Development of calretinin immunoreactivity in the mouse inner ear.

Calretinin is a calcium-binding protein of the EF-hand family. It has been previously identified in particular cell types of adult guinea pig, rat, and chinchilla inner ear. Development of calretinin immunoreactivity in the mouse inner ear was investigated from embryonic day 13 (E13) to the adult stage. In the adult mouse vestibule, calretinin immunoreactivity was present in the same structures as described for the rat and guinea pig: the population of afferent fibers forming calyx units and a small number of ganglion neurons. The earliest immunoreactivity was found at E17 in vestibular hair cells (VHCs), then, at E19, in afferent fibers entering the sensory epithelia and in rare ganglion neurons. At postnatal day 4 (P4), a few vestibular nerve fibers and ganglion neurons were reactive. From this stage until P14, immunoreactivity developed in the calyx units and disappeared from VHCs. At P14, immunostaining was adult-like. In the adult mouse cochlea, immunoreactivity was present in the same cell populations as described in the rat: the inner hair cells (IHCs) and most of Corti's ganglion neurons. Calretinin immunoreactivity appeared at E19-P0 in IHCs and ganglion neurons of the basal turn. At P1, outer hair cells (OHCs) of the basal turn were positive. Calretinin immunoreactivity then appeared in IHCs, OHCs, and ganglion neurons of the medial turn, then of the apical turn. At P4, all IHCs and OHCs and most of the ganglion neurons were immunostained. Immunoreactivity gradually disappeared from the OHCs starting at P10 and, at P22, only IHCs and ganglion neurons were positive. The sequences of appearance of calretinin were specific to each cell type of the inner ear and paralleled their respective maturation. Calretinin was transiently expressed in VHCs and OHCs.

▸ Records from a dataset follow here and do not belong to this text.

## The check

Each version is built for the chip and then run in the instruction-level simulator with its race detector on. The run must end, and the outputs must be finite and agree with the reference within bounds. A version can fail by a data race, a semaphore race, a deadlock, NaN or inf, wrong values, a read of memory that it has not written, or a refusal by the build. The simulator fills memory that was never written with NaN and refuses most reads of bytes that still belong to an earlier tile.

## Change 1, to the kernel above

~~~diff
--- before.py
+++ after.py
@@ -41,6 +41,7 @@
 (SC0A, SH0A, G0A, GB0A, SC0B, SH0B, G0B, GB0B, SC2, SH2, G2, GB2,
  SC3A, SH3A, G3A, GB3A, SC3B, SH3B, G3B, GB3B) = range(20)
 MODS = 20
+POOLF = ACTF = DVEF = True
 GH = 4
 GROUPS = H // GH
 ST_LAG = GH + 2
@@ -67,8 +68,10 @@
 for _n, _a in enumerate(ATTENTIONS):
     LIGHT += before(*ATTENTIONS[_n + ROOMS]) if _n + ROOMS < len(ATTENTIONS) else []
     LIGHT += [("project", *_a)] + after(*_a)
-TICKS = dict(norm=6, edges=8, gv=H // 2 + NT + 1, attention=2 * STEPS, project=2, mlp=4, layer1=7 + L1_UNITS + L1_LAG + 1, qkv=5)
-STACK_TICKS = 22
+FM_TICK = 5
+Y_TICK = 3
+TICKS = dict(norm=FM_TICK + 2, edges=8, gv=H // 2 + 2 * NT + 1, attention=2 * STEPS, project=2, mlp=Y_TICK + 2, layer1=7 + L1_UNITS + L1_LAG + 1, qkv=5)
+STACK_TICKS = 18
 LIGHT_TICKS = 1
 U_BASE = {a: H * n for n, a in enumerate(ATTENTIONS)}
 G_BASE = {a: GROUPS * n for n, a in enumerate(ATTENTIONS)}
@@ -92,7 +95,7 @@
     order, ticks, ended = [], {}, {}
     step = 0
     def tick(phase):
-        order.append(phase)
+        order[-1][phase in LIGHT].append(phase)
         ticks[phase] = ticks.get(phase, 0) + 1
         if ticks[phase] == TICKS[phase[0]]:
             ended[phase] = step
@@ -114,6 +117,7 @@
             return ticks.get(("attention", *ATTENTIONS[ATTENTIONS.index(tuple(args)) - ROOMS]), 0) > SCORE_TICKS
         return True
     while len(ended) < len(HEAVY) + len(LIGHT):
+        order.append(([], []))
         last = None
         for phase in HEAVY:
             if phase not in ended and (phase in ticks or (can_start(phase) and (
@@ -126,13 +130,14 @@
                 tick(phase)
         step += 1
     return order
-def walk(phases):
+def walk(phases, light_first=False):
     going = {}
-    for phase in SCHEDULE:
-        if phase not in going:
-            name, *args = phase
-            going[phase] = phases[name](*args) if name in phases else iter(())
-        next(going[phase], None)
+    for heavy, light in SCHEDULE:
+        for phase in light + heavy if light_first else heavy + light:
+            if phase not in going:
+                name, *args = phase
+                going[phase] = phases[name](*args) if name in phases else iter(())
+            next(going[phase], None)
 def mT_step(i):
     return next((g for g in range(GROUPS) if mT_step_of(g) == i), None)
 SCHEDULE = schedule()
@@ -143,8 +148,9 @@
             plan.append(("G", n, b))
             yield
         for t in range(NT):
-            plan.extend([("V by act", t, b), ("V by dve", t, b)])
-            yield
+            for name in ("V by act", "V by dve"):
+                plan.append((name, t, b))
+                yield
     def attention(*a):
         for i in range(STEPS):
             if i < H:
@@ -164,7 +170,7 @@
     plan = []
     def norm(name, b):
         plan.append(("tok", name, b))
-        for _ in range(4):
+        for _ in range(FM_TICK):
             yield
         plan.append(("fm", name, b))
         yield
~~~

Characterization of different neuron populations in mouse statoacoustic ganglion cultures.

Statoacoustic ganglion (SAG) cells were grown in primary culture and the appearance of different neuronal phenotypes was investigated. Analysis criteria were shape, size and staining for the immunocytochemical markers: neurofilament proteins (NF-200 kDa), neuron-specific enolase (NSE), calretinin, a calcium-binding protein and substance P, a neurotransmitter. Cultures were prepared from dissociated SAG cells of 13 gestation-day-old mouse embryos. Neurons were identified and counted after 7 days in vitro. At this stage, neurons were organized in small clusters forming an extensive network of neurites grown on a layer of fibroblasts and glia. Most neurons identified by NF or NSE immunoreactivity showed a typical adult-like bipolar profile. The diameters of the neurons were between 5.62 and 17.00 microns and displayed a normal distribution (mean: 10.6 microns). Two distinct subpopulations were identified by the expression of calretinin and substance P. Calretinin-immunoreactive neurons were large and very rare and had a mean diameter of 11.3 microns; the distribution of substance P was more extensive than that of calretinin and identified a population of small neurons with a mean diameter of 8.9 microns. The distributions of these two markers in SAG cultures were consistent with in vivo results. In conclusion, dissociated SAG cell cultures appear to be a suitable model for analyzing the development of the immunocytochemical and functional characteristics of the neurons of this inner ear ganglion.